TEMPO.CO, Cirebon - Memasuki Cirebon, terutama pada Selasa dan Sabtu, akan terlihat keramaian di Pasar Tegalgubug yang terletak di Kecamatan Arjawinangun, Kabupaten Cirebon. Ramainya aktivitas di pasar sandang yang diklaim terbesar di Asia Tenggara tersebut bahkan bisa menyebabkan kemacetan panjang di jalur pantura.

Pembeli dari berbagai daerah, bahkan luar negeri, akan ramai mendatangi pasar ini di hari pasarannya. Pedagangnya pun bisa meraup untung puluhan juta setiap kali berdagang. Saat Ramadan datang, biasanya Pasar Tegalgubug ramai dikunjungi pembeli maupun pedagang dari berbagai daerah.

Mereka membeli atau kulakan berbagai barang untuk dijual kembali di daerah asalnya. Produk yang banyak dibeli di bulan Ramadan ini selain aneka baju dan batik, juga mukena, busana muslim, serta perlengkapan yang biasa dipakai saat puasa dan Lebaran mendatang.

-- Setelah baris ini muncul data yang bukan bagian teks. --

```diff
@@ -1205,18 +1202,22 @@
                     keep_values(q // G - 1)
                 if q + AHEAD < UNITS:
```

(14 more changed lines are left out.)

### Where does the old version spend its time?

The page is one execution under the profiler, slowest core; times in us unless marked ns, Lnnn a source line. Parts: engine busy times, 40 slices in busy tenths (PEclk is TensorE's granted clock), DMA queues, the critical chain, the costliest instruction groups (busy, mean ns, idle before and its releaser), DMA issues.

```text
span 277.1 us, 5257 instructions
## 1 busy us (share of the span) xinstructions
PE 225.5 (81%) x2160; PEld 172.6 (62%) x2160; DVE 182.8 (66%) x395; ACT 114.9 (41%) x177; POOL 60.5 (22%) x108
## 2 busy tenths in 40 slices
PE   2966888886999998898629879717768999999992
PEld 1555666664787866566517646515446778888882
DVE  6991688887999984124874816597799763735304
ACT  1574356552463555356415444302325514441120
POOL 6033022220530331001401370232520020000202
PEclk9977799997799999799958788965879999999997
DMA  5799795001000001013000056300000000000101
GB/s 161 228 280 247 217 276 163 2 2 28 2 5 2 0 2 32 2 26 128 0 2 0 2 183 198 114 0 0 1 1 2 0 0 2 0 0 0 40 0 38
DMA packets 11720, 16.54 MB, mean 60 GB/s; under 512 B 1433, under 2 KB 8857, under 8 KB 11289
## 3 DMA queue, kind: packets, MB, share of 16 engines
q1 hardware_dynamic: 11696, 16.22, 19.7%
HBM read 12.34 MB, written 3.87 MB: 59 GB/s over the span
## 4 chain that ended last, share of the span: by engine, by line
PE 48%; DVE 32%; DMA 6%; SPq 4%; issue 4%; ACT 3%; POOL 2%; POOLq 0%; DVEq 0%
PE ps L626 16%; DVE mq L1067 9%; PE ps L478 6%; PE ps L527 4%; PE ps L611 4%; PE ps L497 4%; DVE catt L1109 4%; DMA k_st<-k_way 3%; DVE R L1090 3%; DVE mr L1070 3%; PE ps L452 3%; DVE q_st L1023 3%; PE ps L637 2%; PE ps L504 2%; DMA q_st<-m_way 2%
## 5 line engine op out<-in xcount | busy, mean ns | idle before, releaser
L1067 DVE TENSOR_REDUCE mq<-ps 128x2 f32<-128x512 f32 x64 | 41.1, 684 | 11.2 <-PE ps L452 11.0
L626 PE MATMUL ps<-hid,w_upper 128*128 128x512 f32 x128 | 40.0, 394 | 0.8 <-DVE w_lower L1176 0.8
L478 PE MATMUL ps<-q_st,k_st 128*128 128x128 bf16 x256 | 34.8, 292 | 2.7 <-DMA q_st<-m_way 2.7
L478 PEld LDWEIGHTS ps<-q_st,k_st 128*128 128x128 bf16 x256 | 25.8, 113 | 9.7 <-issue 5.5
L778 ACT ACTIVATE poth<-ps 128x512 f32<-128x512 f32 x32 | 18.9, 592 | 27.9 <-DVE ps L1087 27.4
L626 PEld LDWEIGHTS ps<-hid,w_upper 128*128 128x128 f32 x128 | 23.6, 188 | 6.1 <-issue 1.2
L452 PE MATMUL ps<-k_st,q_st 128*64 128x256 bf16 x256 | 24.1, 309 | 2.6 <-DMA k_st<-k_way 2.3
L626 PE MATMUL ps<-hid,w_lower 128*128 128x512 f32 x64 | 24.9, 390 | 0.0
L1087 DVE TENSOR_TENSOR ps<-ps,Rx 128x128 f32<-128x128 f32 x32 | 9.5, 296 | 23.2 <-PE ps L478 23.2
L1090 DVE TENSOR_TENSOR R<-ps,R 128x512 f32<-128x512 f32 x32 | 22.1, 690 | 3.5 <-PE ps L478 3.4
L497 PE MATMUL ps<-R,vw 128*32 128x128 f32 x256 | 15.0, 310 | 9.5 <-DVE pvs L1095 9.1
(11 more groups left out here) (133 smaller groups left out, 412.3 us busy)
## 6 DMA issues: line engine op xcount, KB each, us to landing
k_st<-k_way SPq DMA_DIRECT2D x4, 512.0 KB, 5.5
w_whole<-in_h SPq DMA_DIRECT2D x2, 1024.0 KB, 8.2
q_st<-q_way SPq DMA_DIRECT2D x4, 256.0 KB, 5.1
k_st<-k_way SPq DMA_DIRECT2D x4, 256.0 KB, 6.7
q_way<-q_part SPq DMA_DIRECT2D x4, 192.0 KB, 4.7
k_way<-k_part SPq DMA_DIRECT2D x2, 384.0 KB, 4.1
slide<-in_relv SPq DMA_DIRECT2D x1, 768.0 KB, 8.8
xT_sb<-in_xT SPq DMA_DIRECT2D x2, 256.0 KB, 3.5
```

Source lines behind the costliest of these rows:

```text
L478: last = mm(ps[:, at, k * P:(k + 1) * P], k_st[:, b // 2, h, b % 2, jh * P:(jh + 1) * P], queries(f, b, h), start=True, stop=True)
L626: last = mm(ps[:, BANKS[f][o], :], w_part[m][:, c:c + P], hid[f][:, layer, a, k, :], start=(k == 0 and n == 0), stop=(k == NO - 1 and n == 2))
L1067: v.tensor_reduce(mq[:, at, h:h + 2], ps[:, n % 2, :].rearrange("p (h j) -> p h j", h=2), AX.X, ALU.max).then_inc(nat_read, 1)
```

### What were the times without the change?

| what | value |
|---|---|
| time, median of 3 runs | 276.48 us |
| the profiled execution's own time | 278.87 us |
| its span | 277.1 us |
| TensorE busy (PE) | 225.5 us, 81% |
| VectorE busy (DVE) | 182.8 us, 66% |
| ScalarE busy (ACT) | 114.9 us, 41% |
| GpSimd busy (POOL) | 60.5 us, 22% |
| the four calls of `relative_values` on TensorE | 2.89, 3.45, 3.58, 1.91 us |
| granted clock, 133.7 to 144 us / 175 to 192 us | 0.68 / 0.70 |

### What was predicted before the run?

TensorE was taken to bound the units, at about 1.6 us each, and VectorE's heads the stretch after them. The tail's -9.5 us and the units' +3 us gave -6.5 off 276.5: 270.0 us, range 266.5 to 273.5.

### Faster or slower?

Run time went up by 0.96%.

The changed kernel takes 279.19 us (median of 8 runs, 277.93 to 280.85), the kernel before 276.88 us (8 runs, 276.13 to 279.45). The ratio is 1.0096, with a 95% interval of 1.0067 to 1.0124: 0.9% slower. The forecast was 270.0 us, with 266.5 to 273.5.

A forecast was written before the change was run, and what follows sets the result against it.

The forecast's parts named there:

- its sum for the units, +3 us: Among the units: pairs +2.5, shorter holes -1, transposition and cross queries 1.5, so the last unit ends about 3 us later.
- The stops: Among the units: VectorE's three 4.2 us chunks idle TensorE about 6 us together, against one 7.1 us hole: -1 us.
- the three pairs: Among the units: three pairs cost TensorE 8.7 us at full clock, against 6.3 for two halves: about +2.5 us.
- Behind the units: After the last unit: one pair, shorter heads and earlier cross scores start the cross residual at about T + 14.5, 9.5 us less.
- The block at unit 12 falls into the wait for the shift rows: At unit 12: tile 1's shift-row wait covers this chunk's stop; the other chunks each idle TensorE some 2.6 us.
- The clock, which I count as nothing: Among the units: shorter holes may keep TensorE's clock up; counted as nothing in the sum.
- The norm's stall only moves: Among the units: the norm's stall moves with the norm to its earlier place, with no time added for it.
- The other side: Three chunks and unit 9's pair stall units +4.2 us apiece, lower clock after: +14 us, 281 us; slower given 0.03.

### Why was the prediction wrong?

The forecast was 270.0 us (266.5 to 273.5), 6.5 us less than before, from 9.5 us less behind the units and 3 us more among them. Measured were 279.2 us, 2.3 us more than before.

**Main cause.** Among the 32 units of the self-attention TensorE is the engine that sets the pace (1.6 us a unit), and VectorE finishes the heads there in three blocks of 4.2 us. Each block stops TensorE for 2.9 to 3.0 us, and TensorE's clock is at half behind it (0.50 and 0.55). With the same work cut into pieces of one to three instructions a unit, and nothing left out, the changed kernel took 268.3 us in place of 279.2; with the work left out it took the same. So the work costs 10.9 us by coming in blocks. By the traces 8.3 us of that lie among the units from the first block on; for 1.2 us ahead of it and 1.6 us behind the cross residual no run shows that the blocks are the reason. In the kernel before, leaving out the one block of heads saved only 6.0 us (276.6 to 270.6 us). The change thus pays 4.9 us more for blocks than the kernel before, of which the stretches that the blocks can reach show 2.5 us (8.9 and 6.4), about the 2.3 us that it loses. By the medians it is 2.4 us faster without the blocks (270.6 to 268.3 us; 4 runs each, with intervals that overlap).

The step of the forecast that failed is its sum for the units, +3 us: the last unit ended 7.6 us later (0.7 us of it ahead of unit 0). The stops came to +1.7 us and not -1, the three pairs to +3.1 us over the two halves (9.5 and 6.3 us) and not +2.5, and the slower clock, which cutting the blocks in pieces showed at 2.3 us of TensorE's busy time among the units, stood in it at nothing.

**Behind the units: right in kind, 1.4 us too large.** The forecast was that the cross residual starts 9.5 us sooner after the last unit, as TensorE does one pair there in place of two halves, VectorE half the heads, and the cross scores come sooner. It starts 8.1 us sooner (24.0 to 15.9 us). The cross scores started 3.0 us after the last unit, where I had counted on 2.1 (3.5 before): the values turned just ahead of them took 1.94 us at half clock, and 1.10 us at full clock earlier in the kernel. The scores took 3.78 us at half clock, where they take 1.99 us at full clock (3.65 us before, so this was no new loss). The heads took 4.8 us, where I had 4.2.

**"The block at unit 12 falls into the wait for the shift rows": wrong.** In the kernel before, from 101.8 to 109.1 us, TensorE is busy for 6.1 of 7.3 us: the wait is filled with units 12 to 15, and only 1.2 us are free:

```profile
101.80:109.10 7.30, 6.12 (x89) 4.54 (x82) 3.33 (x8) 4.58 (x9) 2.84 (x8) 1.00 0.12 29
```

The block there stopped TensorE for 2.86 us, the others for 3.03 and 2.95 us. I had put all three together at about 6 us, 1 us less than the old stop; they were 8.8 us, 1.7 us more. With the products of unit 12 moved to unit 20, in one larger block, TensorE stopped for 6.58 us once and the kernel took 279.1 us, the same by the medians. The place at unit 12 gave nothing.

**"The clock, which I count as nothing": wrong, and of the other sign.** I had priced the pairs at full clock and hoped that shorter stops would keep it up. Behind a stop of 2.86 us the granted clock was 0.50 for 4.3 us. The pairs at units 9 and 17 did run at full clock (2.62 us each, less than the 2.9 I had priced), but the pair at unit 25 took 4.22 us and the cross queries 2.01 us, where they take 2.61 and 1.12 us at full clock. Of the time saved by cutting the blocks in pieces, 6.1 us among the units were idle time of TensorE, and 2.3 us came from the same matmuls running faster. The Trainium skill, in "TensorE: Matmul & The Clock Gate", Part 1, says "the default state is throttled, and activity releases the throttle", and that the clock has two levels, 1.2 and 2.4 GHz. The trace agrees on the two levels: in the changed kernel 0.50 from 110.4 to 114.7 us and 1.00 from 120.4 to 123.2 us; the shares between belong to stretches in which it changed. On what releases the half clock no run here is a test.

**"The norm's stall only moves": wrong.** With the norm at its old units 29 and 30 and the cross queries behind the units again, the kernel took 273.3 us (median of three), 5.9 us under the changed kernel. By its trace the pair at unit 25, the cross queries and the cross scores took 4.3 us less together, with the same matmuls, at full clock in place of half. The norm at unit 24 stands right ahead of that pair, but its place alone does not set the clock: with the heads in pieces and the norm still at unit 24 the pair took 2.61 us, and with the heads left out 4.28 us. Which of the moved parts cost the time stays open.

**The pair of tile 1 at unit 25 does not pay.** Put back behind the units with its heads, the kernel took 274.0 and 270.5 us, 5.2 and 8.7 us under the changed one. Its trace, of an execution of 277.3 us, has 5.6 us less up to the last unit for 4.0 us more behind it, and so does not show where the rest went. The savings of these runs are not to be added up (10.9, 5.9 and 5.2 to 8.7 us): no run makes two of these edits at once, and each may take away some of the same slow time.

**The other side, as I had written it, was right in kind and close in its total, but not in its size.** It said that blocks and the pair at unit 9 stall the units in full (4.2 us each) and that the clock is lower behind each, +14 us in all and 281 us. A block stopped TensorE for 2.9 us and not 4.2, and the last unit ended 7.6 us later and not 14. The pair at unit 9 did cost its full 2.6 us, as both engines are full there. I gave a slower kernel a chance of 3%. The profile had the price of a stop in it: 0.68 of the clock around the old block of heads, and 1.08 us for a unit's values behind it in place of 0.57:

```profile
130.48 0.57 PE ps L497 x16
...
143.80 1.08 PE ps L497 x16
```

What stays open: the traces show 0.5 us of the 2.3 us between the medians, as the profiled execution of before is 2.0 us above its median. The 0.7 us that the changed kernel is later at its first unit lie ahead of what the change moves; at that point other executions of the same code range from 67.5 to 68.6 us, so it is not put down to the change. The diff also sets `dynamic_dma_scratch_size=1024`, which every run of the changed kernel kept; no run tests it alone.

Namun tahun ini, pedagang di Pasar Tegalgubug mengeluhkan minimnya pendapatan mereka di bulan Ramadan ini. Seperti diungkapkan Fariz, seorang pedagang yang berjualan berbagai jenis batik. "Ramadan tahun ini tidak sama dengan Ramadan tahun kemarin," katanya. omzetnya pun menurun drastis.

Fariz menjelaskan, biasanya di hari keempat Ramadan, ia sudah bisa meraup untung hingga 20 juta. Tapi saat berjualan hari ini (Selasa, 16 Juli 2013), keuntungan yang didapatnya baru sekitar Rp 5 juta. Fariz menduga minimnya pembeli karena Ramadan bertepatan dengan tahun ajaran baru ditambah dengan kenaikan harga Bahan Bakar Minyak yang ditetapkan oleh pemerintah beberapa waktu lalu.

Padahal biasanya, menurut Fariz, pembelinya yang berasal dari Tasikmalaya, Brebes, Tegal, dan termasuk Cirebon sendiri biasa membeli dalam jumlah besar hingga mencapai 30 kodi. Namun, beberapa pelanggannya hingga kini belum pernah datang ke toko milik Fariz. "Saat saya telpon, mereka bilang juga lagi susah uang," katanya.

Hal yang sama pun diungkapkan pedagang lainnya, Parman, yang berjualan busana muslim. "Hari ini pendapatan saya hanya sekitar Rp 7 juta. Padahal sudah siang seperti ini," katanya. Pedagang di Pasar Tegalgubug memang biasa berjualan mulai dini hari di hari Selasa dan Sabtu. Menurut Parman, biasanya dalam sehari omzetnya bisa mencapai Rp 35 juta, terutama di bulan Ramadan seperti tahun-tahun lalu.

Parman pun mengaku tidak tahu apakah minimnya pendapatan bisa berubah di hari-hari menjelang Lebaran mendatang. "Sebenarnya saya pesimis. Tapi mudah-mudahan saja ada keberuntungan," katanya.